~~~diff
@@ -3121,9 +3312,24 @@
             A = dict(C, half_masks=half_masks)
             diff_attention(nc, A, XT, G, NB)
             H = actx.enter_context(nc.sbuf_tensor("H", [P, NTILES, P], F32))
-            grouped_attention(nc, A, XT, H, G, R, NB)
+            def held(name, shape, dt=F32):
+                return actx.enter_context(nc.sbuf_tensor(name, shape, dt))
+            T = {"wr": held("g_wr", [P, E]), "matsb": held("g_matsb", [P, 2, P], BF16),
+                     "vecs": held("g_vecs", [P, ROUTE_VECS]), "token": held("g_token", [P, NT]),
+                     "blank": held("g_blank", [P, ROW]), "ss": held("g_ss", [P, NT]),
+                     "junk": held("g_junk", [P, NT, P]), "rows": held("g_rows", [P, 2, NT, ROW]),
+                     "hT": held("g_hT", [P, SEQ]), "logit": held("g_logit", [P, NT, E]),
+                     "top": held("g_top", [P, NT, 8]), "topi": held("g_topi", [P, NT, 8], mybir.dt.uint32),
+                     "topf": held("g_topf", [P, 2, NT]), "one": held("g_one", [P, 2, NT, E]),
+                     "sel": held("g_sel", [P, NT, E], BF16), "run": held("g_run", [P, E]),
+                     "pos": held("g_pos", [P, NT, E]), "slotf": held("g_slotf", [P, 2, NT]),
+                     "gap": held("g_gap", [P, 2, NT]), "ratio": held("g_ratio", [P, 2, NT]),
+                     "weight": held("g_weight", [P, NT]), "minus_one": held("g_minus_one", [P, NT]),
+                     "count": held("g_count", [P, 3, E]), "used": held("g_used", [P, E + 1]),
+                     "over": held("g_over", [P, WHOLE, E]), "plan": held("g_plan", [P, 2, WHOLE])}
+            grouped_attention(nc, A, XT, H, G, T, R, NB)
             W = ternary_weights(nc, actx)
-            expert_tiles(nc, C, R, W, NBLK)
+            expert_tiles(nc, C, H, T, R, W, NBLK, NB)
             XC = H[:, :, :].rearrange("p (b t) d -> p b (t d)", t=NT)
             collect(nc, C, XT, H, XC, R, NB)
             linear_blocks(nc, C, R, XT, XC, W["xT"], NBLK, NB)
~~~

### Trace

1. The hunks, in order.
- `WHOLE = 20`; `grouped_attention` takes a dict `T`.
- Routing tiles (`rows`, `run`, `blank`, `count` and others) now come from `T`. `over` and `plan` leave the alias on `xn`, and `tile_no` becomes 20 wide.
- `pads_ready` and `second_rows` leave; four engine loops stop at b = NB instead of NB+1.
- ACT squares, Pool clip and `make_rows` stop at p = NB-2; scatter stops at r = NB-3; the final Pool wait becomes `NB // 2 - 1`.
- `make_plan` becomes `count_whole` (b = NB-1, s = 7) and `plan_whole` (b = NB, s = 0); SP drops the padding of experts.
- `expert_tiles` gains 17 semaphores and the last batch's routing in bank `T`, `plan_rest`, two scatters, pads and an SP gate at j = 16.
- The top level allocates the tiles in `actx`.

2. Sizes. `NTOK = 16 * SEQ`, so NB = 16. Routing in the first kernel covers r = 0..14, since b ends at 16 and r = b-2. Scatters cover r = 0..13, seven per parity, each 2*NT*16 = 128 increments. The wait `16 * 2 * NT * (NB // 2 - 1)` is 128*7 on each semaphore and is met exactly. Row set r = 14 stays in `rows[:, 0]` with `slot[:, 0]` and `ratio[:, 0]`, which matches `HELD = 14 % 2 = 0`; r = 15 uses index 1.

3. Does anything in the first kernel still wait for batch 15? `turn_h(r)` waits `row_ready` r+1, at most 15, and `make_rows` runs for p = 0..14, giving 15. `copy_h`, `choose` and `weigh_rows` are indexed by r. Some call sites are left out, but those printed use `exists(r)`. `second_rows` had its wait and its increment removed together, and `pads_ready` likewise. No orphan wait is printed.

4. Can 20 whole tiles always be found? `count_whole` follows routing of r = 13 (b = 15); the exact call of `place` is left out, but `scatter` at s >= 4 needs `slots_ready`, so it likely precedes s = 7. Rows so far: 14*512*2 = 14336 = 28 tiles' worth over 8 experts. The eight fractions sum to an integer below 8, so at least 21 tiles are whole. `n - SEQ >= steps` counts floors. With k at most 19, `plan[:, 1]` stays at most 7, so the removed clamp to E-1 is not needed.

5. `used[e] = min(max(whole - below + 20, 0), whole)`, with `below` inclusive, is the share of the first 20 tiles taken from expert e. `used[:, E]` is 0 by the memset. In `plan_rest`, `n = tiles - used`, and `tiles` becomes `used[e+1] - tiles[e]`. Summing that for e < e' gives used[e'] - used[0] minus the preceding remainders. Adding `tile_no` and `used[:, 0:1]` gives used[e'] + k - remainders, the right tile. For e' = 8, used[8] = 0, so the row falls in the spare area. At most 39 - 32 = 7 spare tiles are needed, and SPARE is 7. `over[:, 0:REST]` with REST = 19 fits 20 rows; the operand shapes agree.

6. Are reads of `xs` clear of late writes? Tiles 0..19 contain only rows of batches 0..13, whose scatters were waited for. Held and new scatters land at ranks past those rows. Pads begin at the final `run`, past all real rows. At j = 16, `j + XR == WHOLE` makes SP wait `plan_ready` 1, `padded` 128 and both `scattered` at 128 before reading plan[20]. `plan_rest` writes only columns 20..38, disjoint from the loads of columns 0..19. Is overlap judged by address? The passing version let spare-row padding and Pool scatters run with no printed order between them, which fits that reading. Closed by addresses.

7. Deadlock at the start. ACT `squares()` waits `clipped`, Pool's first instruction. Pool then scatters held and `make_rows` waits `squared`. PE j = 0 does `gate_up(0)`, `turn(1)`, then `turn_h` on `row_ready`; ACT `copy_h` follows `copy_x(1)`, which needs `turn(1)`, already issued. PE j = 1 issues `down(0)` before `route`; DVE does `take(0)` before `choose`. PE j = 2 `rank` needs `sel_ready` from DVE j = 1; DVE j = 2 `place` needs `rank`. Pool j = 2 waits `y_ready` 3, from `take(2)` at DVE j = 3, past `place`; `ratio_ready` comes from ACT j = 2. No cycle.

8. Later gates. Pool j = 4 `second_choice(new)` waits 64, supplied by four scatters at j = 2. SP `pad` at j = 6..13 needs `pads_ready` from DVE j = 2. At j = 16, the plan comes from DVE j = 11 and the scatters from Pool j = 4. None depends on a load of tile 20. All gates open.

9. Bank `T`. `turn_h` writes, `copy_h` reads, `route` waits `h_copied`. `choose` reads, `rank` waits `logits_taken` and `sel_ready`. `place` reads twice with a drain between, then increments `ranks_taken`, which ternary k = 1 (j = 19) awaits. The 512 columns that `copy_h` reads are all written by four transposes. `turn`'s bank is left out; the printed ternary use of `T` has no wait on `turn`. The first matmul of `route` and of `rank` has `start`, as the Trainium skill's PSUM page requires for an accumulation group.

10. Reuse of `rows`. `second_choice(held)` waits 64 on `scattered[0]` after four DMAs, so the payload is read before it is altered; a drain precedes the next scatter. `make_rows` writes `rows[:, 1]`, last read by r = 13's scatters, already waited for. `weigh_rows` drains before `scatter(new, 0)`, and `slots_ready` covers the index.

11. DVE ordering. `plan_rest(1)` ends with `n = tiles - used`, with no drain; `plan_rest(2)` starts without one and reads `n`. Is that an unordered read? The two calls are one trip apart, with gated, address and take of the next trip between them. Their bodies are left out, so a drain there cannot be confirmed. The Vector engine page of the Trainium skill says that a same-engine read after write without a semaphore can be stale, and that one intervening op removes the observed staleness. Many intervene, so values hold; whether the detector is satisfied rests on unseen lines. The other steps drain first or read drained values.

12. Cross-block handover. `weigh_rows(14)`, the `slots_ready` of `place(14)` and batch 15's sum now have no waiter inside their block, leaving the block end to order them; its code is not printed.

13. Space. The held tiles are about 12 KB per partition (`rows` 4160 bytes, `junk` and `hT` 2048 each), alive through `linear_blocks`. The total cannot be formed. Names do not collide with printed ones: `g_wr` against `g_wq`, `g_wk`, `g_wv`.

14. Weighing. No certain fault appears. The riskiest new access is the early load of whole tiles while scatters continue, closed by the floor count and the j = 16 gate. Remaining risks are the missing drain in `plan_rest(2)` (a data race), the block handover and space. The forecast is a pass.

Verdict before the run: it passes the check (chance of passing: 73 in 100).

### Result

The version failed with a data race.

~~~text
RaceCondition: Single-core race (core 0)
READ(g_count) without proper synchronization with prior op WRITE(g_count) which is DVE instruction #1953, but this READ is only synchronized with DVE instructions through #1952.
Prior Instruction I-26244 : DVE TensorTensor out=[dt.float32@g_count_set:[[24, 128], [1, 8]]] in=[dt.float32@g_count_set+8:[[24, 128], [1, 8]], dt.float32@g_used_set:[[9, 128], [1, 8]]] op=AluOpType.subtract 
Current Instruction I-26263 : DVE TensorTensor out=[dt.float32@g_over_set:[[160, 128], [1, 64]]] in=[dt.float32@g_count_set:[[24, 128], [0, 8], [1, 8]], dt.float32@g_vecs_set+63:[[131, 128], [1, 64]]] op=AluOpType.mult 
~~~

----------

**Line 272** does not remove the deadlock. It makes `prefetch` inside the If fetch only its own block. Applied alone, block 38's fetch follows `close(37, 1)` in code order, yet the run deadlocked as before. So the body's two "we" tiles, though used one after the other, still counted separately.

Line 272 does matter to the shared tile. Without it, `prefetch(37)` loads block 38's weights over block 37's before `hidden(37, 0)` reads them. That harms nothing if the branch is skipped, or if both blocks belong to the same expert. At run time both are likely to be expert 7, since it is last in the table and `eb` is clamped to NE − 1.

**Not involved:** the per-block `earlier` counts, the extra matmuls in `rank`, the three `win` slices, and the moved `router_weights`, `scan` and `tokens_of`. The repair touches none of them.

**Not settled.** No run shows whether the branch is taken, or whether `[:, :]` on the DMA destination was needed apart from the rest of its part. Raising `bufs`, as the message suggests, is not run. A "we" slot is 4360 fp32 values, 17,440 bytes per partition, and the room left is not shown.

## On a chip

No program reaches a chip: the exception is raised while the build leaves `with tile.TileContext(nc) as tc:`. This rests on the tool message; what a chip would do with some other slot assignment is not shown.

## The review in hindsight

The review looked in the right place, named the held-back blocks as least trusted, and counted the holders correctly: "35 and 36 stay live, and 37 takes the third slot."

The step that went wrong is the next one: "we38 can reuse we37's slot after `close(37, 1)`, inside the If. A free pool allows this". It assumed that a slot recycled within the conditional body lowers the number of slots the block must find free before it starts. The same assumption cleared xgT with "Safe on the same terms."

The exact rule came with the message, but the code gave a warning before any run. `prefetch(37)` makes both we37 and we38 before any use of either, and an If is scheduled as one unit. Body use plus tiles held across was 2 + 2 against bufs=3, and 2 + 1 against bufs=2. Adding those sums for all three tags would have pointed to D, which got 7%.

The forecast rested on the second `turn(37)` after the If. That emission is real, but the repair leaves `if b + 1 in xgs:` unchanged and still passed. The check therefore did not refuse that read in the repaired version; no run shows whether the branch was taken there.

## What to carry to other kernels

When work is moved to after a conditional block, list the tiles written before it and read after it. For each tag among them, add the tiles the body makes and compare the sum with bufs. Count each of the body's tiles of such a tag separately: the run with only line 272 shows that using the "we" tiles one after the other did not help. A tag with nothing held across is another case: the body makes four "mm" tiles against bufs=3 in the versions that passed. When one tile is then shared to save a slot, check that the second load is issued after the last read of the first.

----------

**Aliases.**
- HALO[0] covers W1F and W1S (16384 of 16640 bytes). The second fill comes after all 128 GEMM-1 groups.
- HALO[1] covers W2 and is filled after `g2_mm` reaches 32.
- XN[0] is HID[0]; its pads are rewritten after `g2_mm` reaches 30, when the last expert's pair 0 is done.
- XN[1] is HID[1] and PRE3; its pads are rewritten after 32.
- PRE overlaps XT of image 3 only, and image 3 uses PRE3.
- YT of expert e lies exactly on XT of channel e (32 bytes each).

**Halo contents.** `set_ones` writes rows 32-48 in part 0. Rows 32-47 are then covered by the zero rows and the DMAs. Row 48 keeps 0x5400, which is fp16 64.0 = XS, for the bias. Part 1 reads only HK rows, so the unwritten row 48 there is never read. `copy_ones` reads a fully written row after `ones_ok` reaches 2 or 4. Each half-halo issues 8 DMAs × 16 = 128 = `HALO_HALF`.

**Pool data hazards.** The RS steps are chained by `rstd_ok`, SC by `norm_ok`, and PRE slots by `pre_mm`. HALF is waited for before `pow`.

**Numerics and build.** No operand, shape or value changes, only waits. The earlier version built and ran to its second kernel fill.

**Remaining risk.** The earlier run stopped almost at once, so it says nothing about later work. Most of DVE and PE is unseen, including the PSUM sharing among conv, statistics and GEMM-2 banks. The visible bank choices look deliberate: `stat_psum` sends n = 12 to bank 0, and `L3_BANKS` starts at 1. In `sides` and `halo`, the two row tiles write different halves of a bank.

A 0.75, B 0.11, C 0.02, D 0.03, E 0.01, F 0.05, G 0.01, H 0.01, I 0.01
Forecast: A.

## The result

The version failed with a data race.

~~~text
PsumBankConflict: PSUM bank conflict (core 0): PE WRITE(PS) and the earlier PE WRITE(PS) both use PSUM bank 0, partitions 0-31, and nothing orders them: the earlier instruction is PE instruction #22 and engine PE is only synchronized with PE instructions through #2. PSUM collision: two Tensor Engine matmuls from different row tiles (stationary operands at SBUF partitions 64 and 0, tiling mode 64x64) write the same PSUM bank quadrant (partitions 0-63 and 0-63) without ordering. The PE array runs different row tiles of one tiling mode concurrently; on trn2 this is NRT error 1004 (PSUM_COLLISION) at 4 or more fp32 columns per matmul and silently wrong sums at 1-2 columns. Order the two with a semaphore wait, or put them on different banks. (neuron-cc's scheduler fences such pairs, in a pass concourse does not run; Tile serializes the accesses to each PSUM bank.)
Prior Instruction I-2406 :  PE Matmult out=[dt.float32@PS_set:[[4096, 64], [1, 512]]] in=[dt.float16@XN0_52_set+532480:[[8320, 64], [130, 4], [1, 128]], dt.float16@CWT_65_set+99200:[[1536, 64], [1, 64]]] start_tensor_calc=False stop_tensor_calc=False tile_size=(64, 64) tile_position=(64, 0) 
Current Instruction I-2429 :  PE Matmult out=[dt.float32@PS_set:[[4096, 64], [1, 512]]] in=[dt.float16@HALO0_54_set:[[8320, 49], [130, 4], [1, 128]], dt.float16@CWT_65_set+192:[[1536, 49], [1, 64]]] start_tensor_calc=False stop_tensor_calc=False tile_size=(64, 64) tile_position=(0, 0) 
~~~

----------

Problem to solve: Select every line of the material above holding the word "spare" and copy it.

Result of the task:
5. `used[e] = min(max(whole - below + 20, 0), whole)`, with `below` inclusive, is the share of the first 20 tiles taken from expert e. `used[:, E]` is 0 by the memset. In `plan_rest`, `n = tiles - used`, and `tiles` becomes `used[e+1] - tiles[e]`. Summing that for e < e' gives used[e'] - used[0] minus the preceding remainders. Adding `tile_no` and `used[:, 0:1]` gives used[e'] + k - remainders, the right tile. For e' = 8, used[8] = 0, so the row falls in the spare area. At most 39 - 32 = 7 spare tiles are needed, and SPARE is 7. `over[:, 0:REST]` with REST = 19 fits 20 rows; the operand shapes agree.
6. Are reads of `xs` clear of late writes? Tiles 0..19 contain only rows of batches 0..13, whose scatters were waited for. Held and new scatters land at ranks past those rows. Pads begin at the final `run`, past all real rows. At j = 16, `j + XR == WHOLE` makes SP wait `plan_ready` 1, `padded` 128 and both `scattered` at 128 before reading plan[20]. `plan_rest` writes only columns 20..38, disjoint from the loads of columns 0..19. Is overlap judged by address? The passing version let spare-row padding and Pool scatters run with no printed order between them, which fits that reading. Closed by addresses.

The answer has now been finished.